Extremal and optimal properties of B-bases Collocation Matrices
Jorge Delgado, J. M. Peña
TL;DR
The paper investigates extremal and optimal properties of collocation matrices arising from normalized B-bases within spaces of functions. By exploiting corner-cutting factorizations of TP matrices and representing any NTP collocation matrix as $A=MK$ with $K$ a TP stochastic matrix, it proves that the minimal eigenvalue $\lambda_{\min}$ and minimal singular value $\sigma_{\min}$ of any NTP collocation matrix are bounded above by those of the normalized B-basis collocation matrix, which underscores the B-basis’s shape-preserving and conditioning advantages. It also shows that this extremal behavior extends to $\,\kappa_{\infty}$ conditioning, i.e., $\kappa_{\infty}(M)\le\kappa_{\infty}(A)$, while the maximal singular value does not enjoy a parallel bound.
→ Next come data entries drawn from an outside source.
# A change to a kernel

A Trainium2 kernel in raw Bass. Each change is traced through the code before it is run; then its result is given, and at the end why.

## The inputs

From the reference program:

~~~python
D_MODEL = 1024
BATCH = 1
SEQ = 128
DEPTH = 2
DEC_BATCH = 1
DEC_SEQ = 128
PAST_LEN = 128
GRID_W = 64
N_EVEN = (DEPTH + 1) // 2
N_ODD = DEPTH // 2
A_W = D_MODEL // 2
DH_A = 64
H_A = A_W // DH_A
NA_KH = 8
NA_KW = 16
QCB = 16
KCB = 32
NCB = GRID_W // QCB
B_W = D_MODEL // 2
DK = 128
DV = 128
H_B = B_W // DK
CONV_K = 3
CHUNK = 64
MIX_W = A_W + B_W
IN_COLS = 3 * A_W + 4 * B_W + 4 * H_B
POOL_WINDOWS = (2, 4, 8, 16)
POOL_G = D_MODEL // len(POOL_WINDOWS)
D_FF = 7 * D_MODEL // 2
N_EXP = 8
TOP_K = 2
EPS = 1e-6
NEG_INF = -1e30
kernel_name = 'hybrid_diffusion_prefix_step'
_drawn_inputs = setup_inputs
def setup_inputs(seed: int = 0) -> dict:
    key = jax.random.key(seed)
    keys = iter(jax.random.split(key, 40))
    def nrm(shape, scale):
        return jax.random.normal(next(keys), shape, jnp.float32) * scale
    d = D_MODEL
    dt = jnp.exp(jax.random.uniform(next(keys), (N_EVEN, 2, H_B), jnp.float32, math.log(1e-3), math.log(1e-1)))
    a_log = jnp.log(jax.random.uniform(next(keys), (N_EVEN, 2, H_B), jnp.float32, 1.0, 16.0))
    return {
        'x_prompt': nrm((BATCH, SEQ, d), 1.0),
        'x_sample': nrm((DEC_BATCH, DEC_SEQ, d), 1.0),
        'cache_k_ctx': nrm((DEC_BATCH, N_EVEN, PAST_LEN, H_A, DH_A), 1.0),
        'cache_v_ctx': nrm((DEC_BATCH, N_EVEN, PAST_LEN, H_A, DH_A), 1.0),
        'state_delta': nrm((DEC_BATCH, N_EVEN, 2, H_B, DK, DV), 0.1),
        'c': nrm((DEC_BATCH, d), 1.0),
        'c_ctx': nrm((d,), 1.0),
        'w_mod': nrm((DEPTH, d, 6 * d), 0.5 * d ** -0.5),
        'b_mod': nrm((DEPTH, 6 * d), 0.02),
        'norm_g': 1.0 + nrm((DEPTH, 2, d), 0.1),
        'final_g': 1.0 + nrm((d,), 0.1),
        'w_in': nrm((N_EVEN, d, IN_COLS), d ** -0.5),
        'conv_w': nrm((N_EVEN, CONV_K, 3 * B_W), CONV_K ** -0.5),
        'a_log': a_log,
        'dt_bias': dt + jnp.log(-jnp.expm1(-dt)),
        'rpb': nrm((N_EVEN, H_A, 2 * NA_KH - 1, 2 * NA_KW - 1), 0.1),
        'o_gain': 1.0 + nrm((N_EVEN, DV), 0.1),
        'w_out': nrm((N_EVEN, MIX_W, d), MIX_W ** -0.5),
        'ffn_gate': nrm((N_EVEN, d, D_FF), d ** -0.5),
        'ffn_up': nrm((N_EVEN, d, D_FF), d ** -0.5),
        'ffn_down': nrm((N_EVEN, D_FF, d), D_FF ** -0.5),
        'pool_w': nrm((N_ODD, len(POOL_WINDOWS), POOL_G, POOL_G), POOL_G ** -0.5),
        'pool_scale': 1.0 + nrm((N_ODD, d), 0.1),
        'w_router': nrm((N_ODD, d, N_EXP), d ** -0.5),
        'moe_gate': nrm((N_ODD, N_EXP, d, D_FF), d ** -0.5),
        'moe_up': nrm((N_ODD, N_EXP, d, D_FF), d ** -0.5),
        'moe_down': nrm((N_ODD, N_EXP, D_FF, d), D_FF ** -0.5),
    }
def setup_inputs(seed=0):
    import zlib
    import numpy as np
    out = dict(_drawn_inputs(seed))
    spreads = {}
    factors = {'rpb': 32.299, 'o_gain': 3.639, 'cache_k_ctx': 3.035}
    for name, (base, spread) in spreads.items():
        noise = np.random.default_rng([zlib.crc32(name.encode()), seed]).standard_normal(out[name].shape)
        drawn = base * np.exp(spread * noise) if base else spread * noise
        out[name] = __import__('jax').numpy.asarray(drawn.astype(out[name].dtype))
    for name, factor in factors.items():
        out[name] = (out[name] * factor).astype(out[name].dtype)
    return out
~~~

Numerical experiments with Bernstein, B-spline, rational Bernstein, Said-Ball, and DP bases corroborate the theory, illustrating the practical impact for stable, shape-preserving representations in approximation and CAGD contexts.
Abstract
Totally positive matrices are related with the shape preserving representations of a space of functions. The normalized B-basis of the space has optimal shape preserving properties. B-splines and rational Bernstein bases are examples of normalized B-bases. Some results on the optimal conditioning and on extremal properties of the minimal eigenvalue and singular value of the collocation matrices of normalized B-bases are proved. Numerical examples confirm the theoretical results and answer related questions.